The eighties were a great period. The early nineties were a great period because we had constraint, the data volumes weren't real huge, it was a good time. As a data guy, that was the time to grow up If you had to. And then we get into the mid nineties, early two thousands and things started to get stressed.
We saw an increase in data volumes... that was gonna happen. All of a sudden, the data guys came out of accounting. We decided to attack the entire world. I don't know, maybe it was a good idea, maybe it wasn't. But now we are creating an order of magnitude more data. Our systems weren't built to handle that volume at that time.
Don't get me wrong, I love the publishers at the time-- Microsoft, Oracle, MySQL popped up, Postgres came around, great platforms. They could not handle this volume of data. So what did we do? We started working with cookbook approaches. Kimble pops up. All of a sudden we're talking about dimensions and facts and dimensional buses, and I'm not even sure what these things are logically. They address physical problems. They don't address logical problems. And much was the same when we go back to the 1970s with entity attribute modeling; it addressed a physical problem, not a logical problem.
We continue to see these things pop up. We're seeing it now with the resurgence of activity schema, which we've all seen in social media, and there's a lot of hype about it. But the reality is it's the same thing we did in the seventies with hierarchical models. It's a cookbook approach. It doesn't address the logic of data. Now that said, if you do address the logic behind your data set, you will find some massive physical problems, and those have to be worked around. Not every platform is built to handle a fully relational or a relationally appropriate schema. And I'm not even gonna say that relational adherence is necessary for all of the data warehousing world. It definitely is for the transactional world. I think it solves a lot of problems in the data warehouse and BI space, but that's a very different path to take than some of these cookbook approaches.”

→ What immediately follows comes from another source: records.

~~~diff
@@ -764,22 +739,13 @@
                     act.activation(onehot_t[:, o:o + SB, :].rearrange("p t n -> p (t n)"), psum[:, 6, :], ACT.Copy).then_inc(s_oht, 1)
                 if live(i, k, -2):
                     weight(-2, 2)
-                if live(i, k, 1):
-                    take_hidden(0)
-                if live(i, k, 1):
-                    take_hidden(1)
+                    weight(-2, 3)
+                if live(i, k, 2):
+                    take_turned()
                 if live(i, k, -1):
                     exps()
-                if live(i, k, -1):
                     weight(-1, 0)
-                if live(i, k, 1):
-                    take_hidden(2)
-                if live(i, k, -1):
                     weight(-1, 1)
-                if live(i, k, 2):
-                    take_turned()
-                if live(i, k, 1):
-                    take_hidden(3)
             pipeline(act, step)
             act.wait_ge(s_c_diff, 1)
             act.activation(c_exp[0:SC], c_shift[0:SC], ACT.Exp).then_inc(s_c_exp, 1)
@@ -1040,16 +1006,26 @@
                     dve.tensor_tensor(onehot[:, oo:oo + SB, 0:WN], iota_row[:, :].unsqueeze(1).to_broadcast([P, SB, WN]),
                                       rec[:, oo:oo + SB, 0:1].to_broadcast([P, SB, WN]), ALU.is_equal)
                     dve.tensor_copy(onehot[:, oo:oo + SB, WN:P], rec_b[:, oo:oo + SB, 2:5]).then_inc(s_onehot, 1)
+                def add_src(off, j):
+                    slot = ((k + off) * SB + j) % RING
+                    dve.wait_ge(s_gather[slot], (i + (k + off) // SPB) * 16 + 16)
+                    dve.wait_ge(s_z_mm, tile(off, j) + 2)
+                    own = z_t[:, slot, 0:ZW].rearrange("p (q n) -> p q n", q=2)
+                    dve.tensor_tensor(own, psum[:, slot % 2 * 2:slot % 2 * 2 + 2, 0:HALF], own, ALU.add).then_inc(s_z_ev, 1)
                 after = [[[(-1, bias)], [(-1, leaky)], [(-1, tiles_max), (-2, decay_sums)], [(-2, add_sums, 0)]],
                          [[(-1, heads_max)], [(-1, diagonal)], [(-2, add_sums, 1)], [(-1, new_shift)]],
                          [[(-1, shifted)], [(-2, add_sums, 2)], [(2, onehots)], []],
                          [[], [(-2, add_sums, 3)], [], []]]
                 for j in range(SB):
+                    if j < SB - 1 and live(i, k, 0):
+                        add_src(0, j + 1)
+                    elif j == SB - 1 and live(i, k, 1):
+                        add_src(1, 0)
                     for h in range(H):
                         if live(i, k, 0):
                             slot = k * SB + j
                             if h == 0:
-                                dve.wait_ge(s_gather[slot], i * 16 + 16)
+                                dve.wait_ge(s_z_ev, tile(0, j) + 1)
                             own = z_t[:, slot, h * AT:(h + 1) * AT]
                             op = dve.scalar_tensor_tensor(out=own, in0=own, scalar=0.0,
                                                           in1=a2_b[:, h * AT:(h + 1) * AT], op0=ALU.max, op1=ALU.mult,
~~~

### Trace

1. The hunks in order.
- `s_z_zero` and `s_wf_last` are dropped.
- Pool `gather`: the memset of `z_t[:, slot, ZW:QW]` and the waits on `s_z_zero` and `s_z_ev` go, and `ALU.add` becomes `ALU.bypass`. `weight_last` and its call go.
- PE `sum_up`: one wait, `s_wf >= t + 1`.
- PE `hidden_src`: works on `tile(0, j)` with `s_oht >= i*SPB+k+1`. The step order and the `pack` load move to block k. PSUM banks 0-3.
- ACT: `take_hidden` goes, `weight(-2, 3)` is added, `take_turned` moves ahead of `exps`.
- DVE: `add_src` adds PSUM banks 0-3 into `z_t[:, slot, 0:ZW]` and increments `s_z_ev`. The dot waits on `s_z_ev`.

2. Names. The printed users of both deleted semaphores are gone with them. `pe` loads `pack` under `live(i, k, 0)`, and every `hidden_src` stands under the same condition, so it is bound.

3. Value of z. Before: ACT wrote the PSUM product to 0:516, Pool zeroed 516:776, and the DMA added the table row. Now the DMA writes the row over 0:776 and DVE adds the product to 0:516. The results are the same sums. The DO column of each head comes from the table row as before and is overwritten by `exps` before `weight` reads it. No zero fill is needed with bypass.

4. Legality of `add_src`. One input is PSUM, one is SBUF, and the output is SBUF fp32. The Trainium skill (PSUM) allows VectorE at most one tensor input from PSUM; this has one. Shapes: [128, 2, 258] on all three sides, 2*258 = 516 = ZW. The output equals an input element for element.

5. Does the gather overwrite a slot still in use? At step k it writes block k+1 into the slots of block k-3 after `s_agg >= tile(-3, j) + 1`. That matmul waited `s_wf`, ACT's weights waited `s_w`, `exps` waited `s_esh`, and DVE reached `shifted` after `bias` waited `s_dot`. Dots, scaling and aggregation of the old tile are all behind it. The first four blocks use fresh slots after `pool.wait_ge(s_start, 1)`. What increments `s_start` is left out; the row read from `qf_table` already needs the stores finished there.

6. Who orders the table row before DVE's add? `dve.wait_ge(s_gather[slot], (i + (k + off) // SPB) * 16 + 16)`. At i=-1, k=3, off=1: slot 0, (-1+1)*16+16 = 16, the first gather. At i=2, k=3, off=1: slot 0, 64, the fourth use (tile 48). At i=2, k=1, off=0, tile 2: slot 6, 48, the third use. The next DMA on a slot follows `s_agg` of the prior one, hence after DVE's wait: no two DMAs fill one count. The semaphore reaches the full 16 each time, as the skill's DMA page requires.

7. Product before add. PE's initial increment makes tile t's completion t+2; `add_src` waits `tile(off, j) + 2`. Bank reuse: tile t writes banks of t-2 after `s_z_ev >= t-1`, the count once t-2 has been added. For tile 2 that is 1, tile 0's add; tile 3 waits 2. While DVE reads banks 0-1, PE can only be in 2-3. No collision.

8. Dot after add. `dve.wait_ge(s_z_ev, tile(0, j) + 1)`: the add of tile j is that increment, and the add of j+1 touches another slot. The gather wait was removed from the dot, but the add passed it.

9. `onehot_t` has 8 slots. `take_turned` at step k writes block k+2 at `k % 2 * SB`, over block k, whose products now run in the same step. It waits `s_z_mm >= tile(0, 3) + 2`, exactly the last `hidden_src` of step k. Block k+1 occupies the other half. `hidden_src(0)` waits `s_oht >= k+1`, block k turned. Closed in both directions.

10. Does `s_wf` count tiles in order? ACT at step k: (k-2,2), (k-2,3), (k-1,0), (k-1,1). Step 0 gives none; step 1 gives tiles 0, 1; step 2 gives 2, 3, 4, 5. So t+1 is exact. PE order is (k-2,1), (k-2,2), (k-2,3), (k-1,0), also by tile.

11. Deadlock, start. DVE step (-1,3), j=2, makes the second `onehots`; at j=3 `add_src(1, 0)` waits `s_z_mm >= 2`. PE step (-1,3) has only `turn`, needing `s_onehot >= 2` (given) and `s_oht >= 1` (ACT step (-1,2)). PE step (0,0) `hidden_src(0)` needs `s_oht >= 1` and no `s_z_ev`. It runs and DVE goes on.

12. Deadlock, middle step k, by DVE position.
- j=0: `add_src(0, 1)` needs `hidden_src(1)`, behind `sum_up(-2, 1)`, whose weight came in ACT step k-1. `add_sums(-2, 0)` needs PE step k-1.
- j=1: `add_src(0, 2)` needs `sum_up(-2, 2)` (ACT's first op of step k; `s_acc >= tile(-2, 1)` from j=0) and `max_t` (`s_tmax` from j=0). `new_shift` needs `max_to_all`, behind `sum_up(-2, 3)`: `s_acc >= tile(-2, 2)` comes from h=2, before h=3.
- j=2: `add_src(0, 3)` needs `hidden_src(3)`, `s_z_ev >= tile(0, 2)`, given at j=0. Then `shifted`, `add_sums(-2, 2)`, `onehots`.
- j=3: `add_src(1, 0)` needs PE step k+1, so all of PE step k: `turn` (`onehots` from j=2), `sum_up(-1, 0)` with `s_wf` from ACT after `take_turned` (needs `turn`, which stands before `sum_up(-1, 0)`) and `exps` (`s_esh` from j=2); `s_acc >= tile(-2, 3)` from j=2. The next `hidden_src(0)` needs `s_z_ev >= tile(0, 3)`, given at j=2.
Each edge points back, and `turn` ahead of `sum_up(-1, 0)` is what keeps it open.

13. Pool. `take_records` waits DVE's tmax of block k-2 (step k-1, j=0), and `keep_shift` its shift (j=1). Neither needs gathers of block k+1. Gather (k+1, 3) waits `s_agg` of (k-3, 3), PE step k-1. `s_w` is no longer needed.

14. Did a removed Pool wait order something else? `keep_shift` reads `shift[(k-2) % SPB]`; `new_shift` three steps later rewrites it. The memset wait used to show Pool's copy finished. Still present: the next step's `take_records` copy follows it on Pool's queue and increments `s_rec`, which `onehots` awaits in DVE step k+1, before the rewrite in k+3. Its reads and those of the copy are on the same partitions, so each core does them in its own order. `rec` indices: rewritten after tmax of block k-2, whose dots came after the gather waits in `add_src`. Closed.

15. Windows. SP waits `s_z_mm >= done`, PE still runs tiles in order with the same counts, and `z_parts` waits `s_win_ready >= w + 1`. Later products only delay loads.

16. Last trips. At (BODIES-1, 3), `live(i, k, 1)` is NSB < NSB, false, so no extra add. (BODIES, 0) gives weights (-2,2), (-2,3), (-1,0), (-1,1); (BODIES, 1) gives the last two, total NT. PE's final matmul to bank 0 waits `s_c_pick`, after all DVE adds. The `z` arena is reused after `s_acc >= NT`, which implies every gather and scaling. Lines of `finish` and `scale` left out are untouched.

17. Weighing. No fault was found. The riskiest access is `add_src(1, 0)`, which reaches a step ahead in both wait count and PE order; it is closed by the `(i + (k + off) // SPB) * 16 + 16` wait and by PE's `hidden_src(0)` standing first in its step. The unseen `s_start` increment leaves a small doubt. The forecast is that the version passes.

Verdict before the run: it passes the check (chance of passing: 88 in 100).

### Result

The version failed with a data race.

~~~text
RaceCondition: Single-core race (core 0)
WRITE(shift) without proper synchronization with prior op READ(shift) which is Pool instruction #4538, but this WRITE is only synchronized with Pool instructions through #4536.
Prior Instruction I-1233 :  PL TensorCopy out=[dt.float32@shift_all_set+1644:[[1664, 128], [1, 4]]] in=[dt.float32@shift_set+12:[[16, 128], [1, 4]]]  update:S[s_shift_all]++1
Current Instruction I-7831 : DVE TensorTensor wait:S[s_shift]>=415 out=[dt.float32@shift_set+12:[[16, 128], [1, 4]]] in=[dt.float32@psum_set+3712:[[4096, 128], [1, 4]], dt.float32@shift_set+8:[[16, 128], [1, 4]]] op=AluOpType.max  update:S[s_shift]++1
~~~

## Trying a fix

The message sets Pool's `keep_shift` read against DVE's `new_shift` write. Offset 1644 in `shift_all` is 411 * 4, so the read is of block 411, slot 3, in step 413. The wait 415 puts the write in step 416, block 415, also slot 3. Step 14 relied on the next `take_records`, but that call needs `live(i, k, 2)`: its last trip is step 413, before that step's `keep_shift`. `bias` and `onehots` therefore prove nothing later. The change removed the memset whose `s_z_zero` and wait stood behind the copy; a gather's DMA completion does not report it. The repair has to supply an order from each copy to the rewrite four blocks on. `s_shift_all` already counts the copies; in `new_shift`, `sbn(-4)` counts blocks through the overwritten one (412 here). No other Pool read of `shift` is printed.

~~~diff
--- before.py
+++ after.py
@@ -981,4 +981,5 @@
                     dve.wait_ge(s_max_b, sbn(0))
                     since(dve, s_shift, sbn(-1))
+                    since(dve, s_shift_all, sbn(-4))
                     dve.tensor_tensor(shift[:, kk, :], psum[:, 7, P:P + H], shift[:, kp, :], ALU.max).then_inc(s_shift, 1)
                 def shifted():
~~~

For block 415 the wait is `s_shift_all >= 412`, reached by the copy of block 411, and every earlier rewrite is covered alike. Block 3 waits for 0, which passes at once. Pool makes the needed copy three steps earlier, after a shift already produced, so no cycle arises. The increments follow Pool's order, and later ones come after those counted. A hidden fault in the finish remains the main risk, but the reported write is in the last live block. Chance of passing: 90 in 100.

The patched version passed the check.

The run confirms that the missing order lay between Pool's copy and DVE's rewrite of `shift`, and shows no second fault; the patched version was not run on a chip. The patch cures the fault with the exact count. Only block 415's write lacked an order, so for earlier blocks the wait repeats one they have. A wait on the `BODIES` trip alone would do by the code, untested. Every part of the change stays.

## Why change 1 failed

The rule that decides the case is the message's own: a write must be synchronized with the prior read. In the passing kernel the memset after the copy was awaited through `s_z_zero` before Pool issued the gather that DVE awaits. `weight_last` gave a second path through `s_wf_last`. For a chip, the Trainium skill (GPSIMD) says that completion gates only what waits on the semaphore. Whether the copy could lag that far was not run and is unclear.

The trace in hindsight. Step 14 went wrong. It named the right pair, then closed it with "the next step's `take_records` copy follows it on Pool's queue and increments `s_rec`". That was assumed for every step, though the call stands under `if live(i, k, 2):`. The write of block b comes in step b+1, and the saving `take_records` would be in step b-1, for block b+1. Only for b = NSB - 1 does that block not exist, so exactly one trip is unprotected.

When should an organization consider bringing on a data architect, and how can a data team best leverage the expertise of this role?
Robert: “That's a challenging question because there is no right answer. And the reason I say that is, well, we've already explained I've been through too much. I have worked at any number of different companies in different spaces and different levels of maturity. I started in mostly a brick and mortar environment.
There we did not need a data architect until we needed one, and then I changed roles and became one. And then I moved into the internet space. And things get weird there because you're going so terribly fast. You're trying to design not only an entire product, but an entire company that can support it, and the timing gets really odd.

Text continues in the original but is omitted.